O DfID mostrou que a assistência ao desenvolvimento é mais eficaz quando está alinhada com os próprios planos de desenvolvimento dos países destinatários. Tais acordos também oferecem isolamento contra contingências políticas ou diplomáticas que ameaçam prejudicar o desenvolvimento. As parcerias do DfID na África tiveram sucesso precisamente porque são baseadas em interesses mútuos, colocando o país destinatário no banco do motorista.

As políticas de desenvolvimento internacional dos países desenvolvidos devem ser orientadas por dois princípios gerais. Primeiro, a assistência deve atender aos interesses de longo prazo dos países em desenvolvimento. Felizmente, além de promover o crescimento, acordos institucionais que promovam a colaboração e a coordenação com os países beneficiários garantirão o melhor valor para os contribuintes nos países de origem.

Segundo, as parcerias para o desenvolvimento não devem ser usadas como meros instrumentos de estratégia geopolítica. É por isso que é importante ter uma instituição independente para supervisionar a assistência ao desenvolvimento; caso contrário, sempre haverá algum potencial para pressão política indevida.

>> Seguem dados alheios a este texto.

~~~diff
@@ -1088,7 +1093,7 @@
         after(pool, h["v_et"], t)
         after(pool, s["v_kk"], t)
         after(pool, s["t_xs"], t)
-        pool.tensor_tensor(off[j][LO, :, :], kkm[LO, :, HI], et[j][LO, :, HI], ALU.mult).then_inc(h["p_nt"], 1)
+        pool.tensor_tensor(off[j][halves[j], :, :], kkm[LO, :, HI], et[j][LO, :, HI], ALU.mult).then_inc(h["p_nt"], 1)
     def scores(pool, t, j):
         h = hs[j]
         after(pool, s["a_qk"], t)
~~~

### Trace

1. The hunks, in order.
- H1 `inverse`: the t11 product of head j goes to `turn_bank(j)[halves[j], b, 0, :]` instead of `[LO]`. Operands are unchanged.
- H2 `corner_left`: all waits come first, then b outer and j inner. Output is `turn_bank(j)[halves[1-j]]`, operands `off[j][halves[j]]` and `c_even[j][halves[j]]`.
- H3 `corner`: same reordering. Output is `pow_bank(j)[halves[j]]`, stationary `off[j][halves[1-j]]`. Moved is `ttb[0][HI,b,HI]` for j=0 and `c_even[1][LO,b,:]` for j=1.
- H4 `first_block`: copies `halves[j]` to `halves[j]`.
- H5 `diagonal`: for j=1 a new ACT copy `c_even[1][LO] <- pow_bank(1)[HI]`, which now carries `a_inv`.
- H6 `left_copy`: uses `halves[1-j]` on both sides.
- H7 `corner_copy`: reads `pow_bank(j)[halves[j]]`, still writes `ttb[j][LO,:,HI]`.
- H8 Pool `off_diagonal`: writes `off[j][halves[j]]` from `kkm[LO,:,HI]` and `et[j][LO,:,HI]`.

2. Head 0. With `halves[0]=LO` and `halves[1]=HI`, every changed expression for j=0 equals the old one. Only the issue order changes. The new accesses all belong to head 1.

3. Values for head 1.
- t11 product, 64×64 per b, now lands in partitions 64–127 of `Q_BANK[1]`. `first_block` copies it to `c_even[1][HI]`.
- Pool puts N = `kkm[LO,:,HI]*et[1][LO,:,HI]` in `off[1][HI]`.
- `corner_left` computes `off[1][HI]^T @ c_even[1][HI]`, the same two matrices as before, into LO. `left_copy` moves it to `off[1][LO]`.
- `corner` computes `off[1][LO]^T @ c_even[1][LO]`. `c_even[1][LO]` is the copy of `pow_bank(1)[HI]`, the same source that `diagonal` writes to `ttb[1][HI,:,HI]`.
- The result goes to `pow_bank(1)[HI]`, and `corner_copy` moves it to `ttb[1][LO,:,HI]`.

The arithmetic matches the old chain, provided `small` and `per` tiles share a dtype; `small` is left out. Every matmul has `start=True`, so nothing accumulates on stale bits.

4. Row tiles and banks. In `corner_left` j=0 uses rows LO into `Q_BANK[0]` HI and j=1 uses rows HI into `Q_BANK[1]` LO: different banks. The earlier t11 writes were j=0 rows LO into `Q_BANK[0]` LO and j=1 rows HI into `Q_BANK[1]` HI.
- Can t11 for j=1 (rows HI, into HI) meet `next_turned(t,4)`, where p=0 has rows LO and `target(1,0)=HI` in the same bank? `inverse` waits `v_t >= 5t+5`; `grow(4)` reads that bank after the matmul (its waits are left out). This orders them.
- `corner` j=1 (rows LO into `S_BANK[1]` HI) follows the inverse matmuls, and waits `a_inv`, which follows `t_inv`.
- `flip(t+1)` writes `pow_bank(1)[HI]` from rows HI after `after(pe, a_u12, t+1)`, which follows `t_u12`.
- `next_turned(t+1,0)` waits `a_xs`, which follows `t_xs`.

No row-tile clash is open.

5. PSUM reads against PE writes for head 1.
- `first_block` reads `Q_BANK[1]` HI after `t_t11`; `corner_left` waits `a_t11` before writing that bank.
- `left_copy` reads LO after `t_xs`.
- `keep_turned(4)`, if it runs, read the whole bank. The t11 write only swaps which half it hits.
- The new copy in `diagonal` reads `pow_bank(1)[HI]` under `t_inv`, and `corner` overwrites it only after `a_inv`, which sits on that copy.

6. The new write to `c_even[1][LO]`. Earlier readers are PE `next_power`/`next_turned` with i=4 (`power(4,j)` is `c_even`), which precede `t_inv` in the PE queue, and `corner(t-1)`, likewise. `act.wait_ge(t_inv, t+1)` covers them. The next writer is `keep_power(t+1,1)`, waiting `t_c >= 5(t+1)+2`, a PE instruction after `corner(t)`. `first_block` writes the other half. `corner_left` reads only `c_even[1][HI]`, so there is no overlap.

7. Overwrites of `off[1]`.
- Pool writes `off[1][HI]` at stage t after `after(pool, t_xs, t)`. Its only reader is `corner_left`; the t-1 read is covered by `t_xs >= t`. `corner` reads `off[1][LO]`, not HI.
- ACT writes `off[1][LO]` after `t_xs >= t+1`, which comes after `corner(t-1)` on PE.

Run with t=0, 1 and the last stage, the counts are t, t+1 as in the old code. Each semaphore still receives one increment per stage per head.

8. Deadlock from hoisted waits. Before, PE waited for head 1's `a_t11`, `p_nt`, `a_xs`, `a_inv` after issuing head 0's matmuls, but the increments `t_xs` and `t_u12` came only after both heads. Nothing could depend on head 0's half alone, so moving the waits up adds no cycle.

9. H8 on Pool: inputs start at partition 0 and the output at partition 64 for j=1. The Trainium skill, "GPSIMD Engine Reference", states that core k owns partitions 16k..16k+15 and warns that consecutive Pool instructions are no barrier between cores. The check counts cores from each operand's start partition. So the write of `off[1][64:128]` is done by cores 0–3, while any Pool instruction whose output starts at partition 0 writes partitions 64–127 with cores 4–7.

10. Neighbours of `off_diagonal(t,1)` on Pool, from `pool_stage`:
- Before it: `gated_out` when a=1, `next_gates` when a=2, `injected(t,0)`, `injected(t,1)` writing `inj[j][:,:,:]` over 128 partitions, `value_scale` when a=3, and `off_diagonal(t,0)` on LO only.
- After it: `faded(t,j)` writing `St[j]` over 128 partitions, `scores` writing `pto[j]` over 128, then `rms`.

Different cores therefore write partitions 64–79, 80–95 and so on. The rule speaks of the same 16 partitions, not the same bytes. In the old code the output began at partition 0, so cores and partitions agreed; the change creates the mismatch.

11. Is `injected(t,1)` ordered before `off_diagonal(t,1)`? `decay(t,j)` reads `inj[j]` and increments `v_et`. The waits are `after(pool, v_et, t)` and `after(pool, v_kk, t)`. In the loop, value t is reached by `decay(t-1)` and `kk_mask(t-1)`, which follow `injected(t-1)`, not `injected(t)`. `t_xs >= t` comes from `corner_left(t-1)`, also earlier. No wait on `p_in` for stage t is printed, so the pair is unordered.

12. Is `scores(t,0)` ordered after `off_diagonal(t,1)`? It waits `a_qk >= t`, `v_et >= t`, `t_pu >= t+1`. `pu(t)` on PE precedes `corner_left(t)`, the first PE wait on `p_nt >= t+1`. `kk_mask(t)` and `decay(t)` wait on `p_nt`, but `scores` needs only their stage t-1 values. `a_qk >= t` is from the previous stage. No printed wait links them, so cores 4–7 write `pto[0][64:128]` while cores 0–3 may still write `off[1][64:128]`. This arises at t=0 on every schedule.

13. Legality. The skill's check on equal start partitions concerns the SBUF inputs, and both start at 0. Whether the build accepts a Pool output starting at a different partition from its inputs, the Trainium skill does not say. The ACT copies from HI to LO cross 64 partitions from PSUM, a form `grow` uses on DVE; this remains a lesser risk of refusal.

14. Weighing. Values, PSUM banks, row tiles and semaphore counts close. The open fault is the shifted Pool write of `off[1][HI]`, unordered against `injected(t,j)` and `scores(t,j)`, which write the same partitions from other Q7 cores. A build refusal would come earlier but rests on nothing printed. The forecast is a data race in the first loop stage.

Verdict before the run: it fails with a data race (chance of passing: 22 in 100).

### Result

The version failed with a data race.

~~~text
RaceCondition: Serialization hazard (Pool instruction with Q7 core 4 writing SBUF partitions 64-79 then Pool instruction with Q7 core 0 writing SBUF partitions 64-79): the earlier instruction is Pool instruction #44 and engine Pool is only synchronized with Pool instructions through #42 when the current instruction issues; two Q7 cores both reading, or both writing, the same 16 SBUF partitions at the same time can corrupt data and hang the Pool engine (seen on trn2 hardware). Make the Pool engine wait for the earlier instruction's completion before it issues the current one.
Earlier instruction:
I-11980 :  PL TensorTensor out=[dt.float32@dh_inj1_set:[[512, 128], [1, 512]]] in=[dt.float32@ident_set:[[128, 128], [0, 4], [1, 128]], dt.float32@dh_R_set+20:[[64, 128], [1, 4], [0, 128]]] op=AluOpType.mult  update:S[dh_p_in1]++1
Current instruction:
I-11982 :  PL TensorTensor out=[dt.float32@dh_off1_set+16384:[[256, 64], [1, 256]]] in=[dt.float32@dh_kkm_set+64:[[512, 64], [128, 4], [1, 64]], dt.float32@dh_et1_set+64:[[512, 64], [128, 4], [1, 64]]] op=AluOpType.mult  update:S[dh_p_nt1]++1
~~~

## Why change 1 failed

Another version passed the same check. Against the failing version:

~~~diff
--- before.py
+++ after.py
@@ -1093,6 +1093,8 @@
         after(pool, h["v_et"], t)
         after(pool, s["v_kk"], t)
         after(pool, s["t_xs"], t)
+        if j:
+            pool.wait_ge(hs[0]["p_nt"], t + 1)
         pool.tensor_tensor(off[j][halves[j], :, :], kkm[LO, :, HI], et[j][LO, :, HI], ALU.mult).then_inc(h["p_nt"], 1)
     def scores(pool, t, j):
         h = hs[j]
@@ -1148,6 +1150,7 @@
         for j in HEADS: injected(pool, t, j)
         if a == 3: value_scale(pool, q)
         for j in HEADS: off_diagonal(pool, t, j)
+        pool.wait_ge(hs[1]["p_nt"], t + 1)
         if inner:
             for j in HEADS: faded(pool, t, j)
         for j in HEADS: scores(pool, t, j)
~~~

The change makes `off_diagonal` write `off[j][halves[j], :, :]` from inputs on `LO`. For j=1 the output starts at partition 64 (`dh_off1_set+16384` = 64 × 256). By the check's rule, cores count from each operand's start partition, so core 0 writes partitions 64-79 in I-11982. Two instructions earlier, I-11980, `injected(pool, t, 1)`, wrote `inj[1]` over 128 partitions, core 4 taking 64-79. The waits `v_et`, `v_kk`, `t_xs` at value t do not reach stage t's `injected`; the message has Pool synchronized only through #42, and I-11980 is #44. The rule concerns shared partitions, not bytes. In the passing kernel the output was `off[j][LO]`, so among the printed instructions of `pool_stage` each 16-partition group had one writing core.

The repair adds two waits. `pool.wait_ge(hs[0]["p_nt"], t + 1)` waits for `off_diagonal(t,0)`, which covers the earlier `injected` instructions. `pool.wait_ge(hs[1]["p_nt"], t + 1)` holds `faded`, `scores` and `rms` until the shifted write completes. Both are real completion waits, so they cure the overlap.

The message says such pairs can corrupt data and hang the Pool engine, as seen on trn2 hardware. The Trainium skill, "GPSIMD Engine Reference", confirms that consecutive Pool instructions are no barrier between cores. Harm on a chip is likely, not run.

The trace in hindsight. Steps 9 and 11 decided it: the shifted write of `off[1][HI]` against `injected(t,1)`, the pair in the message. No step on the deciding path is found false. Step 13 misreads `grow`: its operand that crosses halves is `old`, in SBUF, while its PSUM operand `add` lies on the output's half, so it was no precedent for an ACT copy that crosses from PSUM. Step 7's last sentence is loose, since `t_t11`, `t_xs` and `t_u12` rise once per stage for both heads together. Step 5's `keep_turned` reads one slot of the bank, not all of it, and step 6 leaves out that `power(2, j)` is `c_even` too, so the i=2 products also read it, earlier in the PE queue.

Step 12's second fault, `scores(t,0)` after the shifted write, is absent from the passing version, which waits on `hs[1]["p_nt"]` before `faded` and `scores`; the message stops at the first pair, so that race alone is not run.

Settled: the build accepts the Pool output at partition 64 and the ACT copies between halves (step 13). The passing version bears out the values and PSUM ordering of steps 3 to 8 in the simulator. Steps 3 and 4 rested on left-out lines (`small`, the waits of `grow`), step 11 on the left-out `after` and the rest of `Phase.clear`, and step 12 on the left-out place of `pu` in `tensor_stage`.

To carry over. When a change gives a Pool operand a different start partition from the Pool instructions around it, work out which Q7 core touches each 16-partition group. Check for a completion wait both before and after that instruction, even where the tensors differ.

Um Reino Unido pós-Brexit tem muitas opções críticas a fazer. Fortalecerá a cooperação económica com a África, actuando como um parceiro genuíno de um continente próximo com o qual possui fortes laços históricos (mesmo que sejam dolorosos para o continente)? Ou abandonará as conexões exemplares com os países em desenvolvimento que construiu desde 1997 e desempenha apenas um papel periférico? Em um mundo de potências económicas crescentes, como a China, é do interesse do Reino Unido e da África manter - e aprofundar - as parcerias existentes.

ARKEBE OQUBAY

Arkebe Oqubay, ministro sénior e consultor especial do Primeiro Ministro da Etiópia, é um membro distinto do Overseas Development Institute e autor, mais recentemente, do Desenvolvimento Económico Africano: Evidência, Teoria, Política  (Oxford University Press, 2020) e O Manual de Oxford de Hubs Industriais e Desenvolvimento Económico (Oxford University Press, 2020).